Sign up for The Brief, The Texas Tribune’s daily newsletter that keeps readers up to speed on the most essential Texas news.
As a lawyer for a conservative legal group, Matthew Kacsmaryk in early 2017 submitted an article to a Texas law review criticizing Obama-era protections for transgender people and those seeking abortions.
The Obama administration, the draft article argued, had discounted religious physicians who “cannot use their scalpels to make female what God created male” and “cannot use their pens to prescribe or dispense abortifacient drugs designed to kill unborn children.”
But a few months after the piece arrived, an editor at the law journal who had been working with Kacsmaryk received an unusual email: Citing “reasons I may discuss at a later date,” Kacsmaryk, who had originally been listed as the article’s sole author, said he would be removing his name and replacing it with those of two colleagues at his legal group, First Liberty Institute, according to emails and early drafts obtained by The Washington Post.
What Kacsmaryk did not say in the email was that he had already been interviewed for a judgeship by his state’s two senators and was awaiting an interview at the White House.
As part of that process, he was required to list all of his published work on a questionnaire submitted to the Senate Judiciary Committee, including “books, articles, reports, letters to the editor, editorial pieces, or other published material you have written or edited.”
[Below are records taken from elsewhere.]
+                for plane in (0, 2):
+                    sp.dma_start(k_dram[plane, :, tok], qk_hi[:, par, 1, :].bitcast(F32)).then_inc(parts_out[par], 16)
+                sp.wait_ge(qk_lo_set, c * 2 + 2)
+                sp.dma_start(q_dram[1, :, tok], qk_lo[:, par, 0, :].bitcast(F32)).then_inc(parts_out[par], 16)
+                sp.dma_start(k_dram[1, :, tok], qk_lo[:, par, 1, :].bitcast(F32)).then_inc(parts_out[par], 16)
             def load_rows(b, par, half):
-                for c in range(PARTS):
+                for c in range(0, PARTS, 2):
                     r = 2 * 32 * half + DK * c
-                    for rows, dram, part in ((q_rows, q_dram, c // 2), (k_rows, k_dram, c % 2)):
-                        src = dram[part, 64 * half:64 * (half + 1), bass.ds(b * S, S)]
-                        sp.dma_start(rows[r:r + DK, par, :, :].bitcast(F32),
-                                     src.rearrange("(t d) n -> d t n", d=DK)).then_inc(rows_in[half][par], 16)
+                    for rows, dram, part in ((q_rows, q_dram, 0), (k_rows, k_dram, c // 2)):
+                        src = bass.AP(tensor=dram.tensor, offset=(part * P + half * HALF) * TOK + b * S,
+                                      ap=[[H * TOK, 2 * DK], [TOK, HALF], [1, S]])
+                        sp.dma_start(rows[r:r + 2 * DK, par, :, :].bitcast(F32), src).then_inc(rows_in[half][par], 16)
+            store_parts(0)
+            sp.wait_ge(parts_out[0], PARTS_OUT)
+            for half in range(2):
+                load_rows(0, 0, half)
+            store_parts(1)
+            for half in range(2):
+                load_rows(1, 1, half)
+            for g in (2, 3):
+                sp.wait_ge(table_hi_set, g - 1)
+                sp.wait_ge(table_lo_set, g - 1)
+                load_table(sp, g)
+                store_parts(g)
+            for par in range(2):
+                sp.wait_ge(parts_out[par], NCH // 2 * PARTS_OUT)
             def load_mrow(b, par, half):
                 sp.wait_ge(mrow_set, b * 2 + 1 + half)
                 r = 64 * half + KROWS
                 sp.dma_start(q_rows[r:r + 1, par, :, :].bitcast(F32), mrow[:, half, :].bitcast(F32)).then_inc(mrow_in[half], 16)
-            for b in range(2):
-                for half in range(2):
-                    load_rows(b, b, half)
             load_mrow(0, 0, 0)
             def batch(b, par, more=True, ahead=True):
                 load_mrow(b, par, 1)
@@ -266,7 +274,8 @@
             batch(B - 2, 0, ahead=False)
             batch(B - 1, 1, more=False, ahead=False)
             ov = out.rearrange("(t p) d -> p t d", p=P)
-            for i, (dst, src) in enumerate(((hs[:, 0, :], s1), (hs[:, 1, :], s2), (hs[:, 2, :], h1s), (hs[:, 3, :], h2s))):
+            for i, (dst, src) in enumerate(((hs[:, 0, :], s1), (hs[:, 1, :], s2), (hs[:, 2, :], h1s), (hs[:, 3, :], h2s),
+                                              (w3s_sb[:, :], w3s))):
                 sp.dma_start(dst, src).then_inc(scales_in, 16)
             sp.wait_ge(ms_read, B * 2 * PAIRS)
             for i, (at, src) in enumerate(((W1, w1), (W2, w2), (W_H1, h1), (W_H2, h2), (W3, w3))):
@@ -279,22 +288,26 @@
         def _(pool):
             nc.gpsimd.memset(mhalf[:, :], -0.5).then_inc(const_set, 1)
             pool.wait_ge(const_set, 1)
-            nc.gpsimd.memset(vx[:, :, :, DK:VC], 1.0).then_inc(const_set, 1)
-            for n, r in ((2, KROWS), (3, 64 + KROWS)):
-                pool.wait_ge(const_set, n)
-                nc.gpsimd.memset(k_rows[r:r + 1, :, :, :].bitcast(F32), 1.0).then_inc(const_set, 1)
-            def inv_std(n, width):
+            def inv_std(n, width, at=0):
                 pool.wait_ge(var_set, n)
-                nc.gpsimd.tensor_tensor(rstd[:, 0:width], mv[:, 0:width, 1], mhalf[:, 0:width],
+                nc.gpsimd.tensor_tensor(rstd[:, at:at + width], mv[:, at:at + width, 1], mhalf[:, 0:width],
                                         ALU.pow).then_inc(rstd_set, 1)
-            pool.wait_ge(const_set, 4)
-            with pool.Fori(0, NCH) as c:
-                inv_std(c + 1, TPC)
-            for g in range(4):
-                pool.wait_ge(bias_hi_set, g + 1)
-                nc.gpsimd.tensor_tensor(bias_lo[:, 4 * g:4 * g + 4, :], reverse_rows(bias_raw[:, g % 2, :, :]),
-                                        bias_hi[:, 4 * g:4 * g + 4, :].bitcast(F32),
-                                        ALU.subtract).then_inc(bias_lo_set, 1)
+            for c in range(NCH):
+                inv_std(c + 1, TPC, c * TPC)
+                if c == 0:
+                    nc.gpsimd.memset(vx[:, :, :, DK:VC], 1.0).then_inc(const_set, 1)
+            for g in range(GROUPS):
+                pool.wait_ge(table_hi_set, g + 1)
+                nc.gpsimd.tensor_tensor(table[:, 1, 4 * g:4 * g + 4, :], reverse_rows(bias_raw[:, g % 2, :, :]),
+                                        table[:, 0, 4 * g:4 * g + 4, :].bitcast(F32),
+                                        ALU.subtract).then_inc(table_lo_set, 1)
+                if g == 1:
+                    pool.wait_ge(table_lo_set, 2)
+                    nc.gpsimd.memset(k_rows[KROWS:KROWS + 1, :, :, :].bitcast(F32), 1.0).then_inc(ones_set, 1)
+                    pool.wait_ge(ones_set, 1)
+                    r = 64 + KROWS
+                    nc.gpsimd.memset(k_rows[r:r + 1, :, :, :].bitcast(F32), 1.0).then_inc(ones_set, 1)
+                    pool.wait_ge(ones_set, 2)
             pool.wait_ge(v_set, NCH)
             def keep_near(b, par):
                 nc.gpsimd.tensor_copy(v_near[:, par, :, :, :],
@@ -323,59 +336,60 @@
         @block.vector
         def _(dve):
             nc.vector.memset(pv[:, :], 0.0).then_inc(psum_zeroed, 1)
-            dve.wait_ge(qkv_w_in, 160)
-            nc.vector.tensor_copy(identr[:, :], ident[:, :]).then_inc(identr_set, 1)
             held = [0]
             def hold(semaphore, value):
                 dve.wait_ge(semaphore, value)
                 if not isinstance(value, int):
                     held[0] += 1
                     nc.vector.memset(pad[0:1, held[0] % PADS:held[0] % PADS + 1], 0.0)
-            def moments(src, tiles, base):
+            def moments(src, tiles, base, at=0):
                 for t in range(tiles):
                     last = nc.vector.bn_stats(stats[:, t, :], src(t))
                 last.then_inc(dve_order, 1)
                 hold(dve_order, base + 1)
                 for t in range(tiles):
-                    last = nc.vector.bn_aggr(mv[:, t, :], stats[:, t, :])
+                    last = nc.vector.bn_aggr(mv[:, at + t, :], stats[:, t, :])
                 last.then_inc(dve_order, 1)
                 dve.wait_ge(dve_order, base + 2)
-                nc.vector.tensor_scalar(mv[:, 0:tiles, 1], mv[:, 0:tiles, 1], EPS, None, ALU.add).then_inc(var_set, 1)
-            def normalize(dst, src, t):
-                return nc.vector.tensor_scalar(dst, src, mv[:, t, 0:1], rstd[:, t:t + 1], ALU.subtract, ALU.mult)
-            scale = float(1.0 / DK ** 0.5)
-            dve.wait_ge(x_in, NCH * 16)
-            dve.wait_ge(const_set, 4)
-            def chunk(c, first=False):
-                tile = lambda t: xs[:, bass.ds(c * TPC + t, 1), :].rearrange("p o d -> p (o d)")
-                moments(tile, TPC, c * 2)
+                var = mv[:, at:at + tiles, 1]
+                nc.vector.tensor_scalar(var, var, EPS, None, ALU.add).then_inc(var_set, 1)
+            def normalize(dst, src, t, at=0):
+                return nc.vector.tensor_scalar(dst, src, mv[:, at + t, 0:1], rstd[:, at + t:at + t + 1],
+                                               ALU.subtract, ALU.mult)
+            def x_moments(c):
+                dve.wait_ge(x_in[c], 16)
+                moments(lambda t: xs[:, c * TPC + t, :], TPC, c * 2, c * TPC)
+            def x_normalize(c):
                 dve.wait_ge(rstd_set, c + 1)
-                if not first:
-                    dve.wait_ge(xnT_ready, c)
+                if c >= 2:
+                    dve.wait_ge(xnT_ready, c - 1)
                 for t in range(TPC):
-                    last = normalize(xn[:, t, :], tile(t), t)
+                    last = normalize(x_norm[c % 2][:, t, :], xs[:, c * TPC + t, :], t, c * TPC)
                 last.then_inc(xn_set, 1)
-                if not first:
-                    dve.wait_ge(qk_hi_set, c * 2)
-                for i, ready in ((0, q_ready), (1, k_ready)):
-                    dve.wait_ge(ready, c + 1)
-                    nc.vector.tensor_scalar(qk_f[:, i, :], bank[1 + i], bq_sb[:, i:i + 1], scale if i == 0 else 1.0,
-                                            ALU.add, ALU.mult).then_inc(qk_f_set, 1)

The article, titled “The Jurisprudence of the Body,” was published in September 2017 by the Texas Review of Law and Politics, a right-leaning journal that Kacsmaryk had led as a law student at the University of Texas. But Kacsmaryk’s role in the article was not disclosed, nor did he list the article on the paperwork he submitted to the Senate in advance of confirmation hearings in which Kacsmaryk’s past statements on LGBT issues became a point of contention.
Now, six years later, as Kacsmaryk sits as a judge in Amarillo, Tex., his strong ideological views have grabbed the country’s attention after his ruling this month that sought to block government approval of a key drug used in more than half of all abortions in the country — an opinion that invoked antiabortion-movement rhetoric and which some medical experts have said relied on debunked claims that exaggerate potential harms of the drug.
Kacsmaryk did not respond to a request for comment. A spokesman for First Liberty, Hiram Sasser, said that Kacsmaryk’s name had been a “placeholder” on the article and that Kacsmaryk had not provided a “substantive contribution.” Aaron Reitz, who was the journal’s editor in chief at the time and is now a deputy to Texas Attorney General Ken Paxton (R), said Kacsmaryk had been “our chief point of contact during much of the editing” and “was the placeholder until final authors were named by First Liberty.”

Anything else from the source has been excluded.